2. North Korea’s Denuclearization: U.S. policy with respect to North Korea has been the same for decades: if Pyongyang wants full political and economic normalization with the United States and its neighbors, it needs to relinquish its nuclear weapons program and provide the international community with full, uninterrupted transparency. Until such a time as the Kim regime makes that strategic decision, the sanctions will continue and indeed tighten as necessary.

2. 朝鲜无核化:

This policy was set in stone in the early 1990’s, when North Korea’s nuclear program was at an infantile stage. At that time, Pyongyang didn’t have a single nuclear weapon in its inventory. But if denuclearization was a feasible prospect three decades ago, it’s about as likely today as a man climbing Mt. Everest with nothing on but his underpants. 2019 is not 1991; with every year that has passed, the Kim regime has made additional advancements in its plutonium and enrichment capabilities and increased its knowledge base. In 2006, Pyongyang conducted its first underground nuclear test, a symbolic milestone solidifying the North as a nuclear weapons state. Five nuclear weapons tests and 13 years later, North Korea’s nuclear weapons stockpile could be as high as 60 warheads.
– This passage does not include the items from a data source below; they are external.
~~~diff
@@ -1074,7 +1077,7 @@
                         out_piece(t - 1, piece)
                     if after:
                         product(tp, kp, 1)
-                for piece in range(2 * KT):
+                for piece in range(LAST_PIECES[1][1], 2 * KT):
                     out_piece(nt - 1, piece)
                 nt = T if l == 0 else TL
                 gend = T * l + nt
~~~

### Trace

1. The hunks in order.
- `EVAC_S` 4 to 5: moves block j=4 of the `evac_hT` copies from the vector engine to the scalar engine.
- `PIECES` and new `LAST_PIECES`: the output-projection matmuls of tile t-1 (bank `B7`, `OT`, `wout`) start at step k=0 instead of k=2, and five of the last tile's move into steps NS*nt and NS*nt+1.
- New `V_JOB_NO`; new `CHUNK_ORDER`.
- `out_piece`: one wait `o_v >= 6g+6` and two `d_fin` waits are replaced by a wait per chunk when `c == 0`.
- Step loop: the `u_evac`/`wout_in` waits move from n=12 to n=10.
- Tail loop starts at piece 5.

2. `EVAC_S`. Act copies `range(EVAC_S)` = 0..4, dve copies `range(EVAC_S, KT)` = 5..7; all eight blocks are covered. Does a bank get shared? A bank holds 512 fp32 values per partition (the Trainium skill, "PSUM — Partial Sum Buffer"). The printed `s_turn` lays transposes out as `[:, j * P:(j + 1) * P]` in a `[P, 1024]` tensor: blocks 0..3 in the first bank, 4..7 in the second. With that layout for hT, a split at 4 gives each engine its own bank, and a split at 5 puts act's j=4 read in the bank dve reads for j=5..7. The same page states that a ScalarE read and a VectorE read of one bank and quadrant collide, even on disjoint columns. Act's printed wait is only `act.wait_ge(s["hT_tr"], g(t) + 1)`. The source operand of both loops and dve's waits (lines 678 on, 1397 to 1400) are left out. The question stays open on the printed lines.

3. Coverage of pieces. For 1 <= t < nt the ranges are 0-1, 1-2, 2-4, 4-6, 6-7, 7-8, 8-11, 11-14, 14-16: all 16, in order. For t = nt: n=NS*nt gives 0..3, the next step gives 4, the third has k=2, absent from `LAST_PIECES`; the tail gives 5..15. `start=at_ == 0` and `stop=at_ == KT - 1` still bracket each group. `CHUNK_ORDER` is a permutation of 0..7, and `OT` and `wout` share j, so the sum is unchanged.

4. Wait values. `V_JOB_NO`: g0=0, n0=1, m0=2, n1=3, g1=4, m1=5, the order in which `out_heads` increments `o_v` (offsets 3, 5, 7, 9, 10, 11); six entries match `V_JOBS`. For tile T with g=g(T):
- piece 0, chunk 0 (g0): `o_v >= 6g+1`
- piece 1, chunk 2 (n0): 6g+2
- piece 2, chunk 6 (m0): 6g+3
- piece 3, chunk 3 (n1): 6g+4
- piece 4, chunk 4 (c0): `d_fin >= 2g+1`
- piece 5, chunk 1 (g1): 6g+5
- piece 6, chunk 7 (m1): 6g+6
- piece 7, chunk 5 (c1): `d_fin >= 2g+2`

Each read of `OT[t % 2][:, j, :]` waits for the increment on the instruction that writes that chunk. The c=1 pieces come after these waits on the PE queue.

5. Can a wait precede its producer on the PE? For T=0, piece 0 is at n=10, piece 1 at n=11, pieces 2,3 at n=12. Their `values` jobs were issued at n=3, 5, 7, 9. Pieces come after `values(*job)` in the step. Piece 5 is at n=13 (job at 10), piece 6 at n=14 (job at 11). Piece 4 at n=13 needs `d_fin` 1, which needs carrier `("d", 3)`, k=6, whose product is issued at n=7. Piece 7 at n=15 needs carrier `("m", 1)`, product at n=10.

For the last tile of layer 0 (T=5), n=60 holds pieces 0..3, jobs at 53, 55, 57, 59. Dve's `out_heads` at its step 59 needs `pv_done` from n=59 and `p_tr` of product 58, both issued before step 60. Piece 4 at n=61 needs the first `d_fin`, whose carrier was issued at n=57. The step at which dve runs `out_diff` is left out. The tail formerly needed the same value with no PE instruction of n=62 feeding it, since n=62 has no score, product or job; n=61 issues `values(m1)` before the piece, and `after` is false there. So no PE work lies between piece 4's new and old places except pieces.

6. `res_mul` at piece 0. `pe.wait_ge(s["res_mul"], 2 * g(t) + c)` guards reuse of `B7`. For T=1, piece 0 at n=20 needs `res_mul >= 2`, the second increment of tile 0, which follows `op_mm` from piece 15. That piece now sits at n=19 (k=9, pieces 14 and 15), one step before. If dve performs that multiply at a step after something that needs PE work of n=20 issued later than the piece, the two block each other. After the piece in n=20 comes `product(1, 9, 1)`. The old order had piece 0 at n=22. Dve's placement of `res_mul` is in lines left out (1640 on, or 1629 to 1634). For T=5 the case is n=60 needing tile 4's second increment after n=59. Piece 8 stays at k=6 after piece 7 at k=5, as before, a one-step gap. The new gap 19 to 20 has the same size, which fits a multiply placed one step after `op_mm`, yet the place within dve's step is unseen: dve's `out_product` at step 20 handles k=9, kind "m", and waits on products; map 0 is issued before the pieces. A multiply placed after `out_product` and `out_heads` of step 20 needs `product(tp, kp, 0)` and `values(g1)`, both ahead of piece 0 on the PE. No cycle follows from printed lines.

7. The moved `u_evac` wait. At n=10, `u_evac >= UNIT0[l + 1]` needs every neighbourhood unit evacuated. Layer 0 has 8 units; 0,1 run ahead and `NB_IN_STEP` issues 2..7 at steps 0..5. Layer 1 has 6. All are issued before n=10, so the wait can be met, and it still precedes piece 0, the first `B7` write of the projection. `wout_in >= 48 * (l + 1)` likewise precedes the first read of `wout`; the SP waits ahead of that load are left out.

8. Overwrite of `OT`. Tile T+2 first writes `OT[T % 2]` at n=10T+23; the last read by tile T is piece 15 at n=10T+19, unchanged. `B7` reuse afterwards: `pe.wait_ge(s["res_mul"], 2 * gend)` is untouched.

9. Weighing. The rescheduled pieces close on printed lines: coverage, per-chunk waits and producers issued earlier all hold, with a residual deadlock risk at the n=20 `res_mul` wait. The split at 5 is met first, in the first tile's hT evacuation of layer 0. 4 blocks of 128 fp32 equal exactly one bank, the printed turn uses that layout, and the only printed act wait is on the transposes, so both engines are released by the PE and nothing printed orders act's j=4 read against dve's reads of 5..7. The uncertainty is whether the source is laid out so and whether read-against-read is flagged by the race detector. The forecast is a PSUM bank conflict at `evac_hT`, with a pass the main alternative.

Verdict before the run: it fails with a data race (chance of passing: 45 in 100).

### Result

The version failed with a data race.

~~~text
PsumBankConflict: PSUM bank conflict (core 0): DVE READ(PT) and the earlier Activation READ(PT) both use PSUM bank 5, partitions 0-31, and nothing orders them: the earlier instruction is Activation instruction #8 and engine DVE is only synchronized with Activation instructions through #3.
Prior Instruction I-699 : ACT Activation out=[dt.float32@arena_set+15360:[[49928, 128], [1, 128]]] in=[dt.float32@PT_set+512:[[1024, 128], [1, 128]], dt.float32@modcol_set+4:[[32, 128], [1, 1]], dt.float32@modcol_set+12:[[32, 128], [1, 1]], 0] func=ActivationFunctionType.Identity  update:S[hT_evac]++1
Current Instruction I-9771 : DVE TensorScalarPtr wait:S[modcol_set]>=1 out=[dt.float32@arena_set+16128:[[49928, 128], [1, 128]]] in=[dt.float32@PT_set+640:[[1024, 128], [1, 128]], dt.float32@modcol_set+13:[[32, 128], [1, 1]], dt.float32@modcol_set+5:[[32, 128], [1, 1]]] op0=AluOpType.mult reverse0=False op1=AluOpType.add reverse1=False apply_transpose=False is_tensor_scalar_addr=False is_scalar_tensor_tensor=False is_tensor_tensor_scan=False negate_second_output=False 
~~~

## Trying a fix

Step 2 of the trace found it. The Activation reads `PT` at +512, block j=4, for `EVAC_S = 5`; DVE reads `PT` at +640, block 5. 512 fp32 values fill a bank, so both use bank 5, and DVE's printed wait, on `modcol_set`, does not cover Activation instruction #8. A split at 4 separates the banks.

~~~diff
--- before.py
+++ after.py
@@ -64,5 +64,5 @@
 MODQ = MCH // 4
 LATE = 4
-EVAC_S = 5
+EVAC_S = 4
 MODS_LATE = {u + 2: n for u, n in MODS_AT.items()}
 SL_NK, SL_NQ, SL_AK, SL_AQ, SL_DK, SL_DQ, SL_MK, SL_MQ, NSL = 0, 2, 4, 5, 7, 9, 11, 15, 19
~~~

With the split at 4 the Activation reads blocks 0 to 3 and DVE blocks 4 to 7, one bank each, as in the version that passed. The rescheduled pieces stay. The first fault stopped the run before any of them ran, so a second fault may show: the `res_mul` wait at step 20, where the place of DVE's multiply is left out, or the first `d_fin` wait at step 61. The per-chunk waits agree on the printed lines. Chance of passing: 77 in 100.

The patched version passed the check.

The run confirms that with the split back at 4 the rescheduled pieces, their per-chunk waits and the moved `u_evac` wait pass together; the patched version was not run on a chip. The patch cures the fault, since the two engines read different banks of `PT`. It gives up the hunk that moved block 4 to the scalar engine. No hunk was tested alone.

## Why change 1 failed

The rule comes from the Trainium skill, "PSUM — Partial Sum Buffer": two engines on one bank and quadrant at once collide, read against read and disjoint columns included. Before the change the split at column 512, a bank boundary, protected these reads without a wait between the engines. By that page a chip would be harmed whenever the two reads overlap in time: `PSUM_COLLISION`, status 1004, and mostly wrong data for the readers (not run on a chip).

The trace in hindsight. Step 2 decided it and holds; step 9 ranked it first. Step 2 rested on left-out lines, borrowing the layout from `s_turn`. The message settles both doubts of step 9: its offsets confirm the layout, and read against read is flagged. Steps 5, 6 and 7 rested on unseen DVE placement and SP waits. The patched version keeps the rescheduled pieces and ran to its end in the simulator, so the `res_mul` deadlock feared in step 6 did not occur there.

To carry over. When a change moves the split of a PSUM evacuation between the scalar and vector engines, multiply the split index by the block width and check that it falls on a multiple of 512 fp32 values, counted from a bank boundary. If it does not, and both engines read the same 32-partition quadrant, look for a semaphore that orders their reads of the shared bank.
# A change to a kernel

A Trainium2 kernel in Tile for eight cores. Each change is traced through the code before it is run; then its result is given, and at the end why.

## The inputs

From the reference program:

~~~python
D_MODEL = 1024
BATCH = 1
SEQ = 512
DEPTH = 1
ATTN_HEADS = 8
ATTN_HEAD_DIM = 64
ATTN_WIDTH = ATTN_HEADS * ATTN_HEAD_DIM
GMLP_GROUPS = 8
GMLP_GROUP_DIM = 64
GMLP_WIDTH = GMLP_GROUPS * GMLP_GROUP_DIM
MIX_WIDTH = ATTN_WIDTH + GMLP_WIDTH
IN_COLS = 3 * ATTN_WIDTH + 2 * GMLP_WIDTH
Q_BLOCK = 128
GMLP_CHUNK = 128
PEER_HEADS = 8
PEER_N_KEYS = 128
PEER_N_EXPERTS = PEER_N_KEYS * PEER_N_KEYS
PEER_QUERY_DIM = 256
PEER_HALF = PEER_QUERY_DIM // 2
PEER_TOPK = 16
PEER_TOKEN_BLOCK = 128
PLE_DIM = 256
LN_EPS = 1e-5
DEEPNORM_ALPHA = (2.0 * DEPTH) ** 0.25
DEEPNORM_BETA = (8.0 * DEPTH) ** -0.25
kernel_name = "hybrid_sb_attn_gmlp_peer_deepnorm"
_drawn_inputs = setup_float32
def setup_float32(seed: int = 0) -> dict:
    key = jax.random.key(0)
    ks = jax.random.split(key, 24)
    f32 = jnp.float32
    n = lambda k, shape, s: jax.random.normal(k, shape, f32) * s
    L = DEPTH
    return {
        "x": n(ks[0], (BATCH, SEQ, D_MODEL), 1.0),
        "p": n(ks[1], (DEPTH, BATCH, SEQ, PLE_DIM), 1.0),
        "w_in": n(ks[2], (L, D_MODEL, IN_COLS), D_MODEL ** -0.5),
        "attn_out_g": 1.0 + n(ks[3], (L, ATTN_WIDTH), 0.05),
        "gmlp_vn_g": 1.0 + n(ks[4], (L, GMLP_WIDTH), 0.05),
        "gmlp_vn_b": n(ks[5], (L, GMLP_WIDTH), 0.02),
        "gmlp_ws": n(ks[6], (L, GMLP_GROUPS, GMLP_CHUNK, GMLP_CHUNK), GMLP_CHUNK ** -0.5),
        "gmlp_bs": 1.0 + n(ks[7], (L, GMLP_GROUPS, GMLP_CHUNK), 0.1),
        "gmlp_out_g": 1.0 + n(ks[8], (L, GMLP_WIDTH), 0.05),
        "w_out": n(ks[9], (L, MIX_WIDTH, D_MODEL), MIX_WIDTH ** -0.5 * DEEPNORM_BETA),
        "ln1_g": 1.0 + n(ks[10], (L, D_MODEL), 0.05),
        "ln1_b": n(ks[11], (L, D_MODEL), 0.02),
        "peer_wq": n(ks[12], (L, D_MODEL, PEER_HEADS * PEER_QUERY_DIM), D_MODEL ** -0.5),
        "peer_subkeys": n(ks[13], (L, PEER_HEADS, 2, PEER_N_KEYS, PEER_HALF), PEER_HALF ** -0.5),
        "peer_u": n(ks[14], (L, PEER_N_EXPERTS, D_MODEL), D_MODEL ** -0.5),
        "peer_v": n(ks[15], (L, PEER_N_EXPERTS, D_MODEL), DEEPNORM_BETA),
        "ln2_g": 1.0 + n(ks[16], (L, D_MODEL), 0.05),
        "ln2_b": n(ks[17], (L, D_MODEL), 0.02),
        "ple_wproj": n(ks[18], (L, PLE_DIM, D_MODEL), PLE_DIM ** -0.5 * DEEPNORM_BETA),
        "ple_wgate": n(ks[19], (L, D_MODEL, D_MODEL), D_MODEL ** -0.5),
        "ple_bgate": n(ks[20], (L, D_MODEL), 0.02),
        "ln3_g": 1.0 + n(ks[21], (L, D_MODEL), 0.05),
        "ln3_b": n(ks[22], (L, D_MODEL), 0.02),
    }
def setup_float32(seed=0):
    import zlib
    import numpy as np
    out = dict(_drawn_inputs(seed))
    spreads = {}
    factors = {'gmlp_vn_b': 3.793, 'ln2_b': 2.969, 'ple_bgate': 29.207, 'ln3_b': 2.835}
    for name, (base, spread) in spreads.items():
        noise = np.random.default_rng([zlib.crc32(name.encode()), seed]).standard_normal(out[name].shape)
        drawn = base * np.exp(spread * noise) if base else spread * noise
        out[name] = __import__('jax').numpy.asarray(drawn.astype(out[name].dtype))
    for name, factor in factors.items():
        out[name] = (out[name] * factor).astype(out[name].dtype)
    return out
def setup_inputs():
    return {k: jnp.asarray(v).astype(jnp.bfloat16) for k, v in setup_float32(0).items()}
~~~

And yet the U.S. position remains fixed to the past as if the world was stuck in a bygone era.

现在是2019年,不是1991了, 随着时间的推移,金政权在钚和浓缩能力方面取得了进一步的进展,并增加了其知识基础。


And yet Washington’s policy in Syria continues to be geared towards regime change in Damascus. U.S. reconstruction assistance is tied directly to Assad’s willingness to reform politically. U.S. troops have been rerouted to Deir ez-Zor in order to keep Syria’s oil fields out of the regime’s control, the theory being that Assad will eventually become so desperate for these resources that he will either cooperate in a political transition or vacate the scene for a happy retirement. Washington is still wedded to the possibility of a Syrian parliamentary democracy emerging from the ashes. Reality will have to wait another day.



Daniel DePetris is a fellow at Defense Priorities, a foreign policy organization focused on promoting a realistic grand strategy to ensure American security and prosperity.

作者丹尼尔 · 德佩特里斯 ( Daniel DePetris) 是国防优先组织 Defense Priorities) 的一名成员,该外交政策组织致力于推动一项现实的宏大战略,以确保美国的安全和繁荣。